WHAT TO WORK ON: Give again, word for word, each line below starting at the one that contains "### Why the prediction was wrong" and ending at the one that contains "The prediction said".

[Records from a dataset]
+-------+

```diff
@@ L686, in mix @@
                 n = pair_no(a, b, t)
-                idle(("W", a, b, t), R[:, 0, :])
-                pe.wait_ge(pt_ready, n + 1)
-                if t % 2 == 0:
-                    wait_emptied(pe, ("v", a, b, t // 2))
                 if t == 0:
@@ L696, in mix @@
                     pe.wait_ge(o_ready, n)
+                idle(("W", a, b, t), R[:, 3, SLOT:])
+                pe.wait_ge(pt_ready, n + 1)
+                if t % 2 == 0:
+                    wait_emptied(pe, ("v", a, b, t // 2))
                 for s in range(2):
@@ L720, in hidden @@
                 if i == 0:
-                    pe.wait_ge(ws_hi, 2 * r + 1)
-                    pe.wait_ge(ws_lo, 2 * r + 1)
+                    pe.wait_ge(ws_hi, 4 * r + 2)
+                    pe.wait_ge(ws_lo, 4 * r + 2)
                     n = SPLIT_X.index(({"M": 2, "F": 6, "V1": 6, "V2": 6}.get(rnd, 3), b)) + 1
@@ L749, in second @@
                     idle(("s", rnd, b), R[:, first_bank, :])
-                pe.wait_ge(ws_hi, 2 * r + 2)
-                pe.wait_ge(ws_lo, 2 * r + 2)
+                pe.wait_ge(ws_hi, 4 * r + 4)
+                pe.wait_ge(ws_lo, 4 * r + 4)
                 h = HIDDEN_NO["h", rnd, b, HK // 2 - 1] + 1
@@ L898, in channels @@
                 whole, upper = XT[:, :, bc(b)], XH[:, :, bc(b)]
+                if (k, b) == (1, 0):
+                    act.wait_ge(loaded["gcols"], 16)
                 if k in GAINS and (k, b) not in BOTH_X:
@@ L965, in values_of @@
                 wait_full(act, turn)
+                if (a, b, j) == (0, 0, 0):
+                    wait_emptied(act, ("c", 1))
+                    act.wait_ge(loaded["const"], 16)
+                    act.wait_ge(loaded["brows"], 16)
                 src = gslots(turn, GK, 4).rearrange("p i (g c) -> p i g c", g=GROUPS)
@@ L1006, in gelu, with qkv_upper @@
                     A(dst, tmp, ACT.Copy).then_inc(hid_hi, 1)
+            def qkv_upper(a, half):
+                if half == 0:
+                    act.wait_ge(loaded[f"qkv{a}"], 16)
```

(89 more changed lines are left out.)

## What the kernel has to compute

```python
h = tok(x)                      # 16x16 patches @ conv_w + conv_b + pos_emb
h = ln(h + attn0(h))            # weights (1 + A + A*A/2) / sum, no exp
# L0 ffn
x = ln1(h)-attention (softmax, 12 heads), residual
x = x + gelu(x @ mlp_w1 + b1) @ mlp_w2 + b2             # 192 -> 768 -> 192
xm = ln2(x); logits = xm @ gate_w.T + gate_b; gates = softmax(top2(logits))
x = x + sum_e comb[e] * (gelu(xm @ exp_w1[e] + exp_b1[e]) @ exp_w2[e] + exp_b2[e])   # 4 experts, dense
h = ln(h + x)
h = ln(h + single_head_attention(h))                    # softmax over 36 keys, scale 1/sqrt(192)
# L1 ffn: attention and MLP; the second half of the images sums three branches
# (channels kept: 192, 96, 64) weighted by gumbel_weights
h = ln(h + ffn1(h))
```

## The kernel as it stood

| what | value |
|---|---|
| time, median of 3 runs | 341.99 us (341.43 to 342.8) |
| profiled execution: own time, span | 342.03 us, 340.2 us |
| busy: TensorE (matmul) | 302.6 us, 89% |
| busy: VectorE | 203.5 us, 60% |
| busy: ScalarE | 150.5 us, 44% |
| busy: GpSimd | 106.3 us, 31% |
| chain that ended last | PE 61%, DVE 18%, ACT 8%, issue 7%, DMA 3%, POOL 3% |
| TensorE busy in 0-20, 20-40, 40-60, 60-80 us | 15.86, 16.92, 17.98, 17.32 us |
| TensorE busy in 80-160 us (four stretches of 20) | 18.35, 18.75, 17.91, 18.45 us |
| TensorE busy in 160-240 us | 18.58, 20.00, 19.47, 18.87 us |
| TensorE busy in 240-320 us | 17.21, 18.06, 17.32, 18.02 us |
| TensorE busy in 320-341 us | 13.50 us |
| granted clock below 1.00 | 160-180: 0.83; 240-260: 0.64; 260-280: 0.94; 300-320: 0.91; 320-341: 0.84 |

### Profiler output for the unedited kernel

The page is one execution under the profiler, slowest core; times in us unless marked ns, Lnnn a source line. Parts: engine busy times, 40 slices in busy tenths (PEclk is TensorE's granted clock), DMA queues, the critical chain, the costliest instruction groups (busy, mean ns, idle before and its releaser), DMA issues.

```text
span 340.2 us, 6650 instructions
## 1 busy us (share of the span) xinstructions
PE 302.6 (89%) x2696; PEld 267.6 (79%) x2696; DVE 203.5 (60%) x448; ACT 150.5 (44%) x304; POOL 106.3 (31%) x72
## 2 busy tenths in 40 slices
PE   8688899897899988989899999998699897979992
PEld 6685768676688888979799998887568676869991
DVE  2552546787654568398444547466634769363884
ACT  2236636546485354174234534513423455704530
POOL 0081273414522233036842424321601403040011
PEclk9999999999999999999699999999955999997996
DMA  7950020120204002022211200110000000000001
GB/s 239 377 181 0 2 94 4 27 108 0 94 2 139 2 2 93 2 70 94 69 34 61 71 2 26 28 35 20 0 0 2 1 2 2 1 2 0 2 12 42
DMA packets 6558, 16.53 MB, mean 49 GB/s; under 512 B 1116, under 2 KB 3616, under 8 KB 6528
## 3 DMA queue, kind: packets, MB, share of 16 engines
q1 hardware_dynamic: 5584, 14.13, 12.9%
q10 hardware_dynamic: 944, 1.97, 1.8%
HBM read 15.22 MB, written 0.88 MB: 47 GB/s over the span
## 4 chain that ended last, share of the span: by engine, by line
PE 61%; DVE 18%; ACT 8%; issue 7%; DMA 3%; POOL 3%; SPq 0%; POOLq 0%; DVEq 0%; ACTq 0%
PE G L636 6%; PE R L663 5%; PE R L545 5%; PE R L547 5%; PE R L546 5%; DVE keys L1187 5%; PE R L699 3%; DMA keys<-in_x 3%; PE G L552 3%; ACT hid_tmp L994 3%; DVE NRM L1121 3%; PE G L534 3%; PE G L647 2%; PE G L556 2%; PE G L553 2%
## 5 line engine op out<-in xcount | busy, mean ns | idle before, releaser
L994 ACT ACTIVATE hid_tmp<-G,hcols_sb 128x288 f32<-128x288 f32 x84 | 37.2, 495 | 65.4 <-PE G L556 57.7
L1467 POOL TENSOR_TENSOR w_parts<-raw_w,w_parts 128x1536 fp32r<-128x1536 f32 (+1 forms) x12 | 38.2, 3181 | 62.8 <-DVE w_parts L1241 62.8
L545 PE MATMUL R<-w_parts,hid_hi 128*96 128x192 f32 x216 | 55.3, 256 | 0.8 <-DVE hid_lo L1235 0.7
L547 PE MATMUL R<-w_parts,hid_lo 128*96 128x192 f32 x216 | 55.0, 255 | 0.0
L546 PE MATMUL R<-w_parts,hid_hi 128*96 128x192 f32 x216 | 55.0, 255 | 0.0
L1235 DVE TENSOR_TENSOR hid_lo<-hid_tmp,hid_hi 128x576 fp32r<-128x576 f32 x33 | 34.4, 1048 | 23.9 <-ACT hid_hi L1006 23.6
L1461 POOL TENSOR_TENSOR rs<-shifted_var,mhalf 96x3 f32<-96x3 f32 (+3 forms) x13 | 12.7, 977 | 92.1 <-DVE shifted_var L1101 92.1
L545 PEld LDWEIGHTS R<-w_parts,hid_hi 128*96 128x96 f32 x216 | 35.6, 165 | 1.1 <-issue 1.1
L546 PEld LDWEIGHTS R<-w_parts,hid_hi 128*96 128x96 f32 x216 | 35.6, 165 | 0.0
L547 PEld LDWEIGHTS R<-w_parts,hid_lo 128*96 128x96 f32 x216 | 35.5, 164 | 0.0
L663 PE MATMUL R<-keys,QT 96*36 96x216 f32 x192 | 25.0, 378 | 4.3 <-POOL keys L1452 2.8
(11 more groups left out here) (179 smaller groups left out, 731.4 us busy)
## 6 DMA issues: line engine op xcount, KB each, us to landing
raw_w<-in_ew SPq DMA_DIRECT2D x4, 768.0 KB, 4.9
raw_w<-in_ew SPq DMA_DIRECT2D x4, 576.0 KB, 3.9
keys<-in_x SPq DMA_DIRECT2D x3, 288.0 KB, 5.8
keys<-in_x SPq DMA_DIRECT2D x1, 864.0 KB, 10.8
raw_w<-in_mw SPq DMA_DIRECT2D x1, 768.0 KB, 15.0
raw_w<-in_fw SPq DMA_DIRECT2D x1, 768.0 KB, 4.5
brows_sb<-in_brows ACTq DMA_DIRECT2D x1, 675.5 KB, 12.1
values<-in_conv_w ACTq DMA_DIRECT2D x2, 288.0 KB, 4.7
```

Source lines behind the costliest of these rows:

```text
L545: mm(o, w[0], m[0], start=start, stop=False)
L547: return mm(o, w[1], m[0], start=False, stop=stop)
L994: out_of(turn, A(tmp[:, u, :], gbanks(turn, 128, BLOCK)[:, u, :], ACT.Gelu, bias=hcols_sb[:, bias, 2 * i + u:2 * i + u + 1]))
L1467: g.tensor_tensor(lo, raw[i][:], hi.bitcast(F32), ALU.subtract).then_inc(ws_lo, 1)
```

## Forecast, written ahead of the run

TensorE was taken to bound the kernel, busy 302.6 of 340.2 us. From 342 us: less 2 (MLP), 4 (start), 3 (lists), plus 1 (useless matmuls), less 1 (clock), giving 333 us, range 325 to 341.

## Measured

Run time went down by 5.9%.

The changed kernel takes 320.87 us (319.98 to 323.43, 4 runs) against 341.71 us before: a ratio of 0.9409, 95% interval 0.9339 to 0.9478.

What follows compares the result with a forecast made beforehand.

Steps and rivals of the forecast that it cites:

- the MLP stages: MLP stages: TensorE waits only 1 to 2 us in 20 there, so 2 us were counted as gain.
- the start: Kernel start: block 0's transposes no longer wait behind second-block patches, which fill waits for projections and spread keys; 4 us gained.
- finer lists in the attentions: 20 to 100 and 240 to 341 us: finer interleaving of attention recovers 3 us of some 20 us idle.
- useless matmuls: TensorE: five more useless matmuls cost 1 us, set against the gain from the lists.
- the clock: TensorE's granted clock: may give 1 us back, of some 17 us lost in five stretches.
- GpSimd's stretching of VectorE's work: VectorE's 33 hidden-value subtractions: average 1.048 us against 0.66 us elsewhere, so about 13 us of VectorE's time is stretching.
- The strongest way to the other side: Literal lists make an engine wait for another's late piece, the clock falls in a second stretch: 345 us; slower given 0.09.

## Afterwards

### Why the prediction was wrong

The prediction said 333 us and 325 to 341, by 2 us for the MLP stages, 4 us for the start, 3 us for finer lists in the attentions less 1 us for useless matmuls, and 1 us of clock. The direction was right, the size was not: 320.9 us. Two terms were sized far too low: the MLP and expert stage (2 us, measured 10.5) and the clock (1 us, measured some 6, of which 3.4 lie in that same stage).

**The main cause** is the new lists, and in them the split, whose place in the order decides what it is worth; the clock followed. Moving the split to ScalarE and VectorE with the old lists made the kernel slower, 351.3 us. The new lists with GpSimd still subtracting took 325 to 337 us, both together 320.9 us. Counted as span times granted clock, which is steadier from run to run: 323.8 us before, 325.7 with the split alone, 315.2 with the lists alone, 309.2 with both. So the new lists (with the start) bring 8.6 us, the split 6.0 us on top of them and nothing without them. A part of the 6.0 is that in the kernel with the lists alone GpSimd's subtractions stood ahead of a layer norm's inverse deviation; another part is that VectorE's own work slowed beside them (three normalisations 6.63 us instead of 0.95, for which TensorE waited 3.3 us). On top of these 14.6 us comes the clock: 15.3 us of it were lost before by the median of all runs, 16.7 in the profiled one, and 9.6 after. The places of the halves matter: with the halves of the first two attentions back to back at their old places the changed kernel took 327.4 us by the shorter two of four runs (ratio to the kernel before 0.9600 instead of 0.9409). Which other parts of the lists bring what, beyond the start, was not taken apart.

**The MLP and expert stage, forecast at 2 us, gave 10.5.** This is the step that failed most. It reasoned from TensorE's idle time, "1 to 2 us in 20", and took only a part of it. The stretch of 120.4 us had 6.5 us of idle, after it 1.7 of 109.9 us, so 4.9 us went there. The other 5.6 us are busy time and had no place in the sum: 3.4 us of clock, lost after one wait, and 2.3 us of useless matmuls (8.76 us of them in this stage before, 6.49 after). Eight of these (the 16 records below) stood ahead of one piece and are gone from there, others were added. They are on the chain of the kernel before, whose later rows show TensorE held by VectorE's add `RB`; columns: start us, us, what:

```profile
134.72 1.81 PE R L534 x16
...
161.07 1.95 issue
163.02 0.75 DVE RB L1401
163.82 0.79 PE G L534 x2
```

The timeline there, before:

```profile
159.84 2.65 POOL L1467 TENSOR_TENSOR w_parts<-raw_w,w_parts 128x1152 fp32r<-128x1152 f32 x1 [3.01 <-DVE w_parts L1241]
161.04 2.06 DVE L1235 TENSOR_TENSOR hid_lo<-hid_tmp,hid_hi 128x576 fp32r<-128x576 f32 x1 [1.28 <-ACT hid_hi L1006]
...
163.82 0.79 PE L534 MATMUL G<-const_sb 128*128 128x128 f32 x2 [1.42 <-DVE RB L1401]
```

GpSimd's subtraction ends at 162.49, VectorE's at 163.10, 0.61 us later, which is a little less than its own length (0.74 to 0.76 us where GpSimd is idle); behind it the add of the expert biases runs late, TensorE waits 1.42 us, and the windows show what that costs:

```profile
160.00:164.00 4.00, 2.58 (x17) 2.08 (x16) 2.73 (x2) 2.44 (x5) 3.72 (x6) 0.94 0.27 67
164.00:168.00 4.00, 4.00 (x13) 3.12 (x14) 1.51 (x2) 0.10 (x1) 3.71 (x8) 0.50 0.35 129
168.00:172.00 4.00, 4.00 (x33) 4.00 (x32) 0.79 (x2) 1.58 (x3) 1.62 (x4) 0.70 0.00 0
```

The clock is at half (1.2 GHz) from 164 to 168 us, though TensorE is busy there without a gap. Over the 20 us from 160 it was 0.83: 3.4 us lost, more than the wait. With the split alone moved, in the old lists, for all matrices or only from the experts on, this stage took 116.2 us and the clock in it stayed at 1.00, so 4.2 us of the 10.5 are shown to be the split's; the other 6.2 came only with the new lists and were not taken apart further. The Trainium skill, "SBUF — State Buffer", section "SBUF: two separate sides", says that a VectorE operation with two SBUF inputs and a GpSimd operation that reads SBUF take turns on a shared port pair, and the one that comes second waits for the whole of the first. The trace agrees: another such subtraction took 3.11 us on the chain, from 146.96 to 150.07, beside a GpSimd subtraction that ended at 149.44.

+-------+

REPLY TO THE TASK:
### Why the prediction was wrong

The prediction said 333 us and 325 to 341, by 2 us for the MLP stages, 4 us for the start, 3 us for finer lists in the attentions less 1 us for useless matmuls, and 1 us of clock. The direction was right, the size was not: 320.9 us. Two terms were sized far too low: the MLP and expert stage (2 us, measured 10.5) and the clock (1 us, measured some 6, of which 3.4 lie in that same stage).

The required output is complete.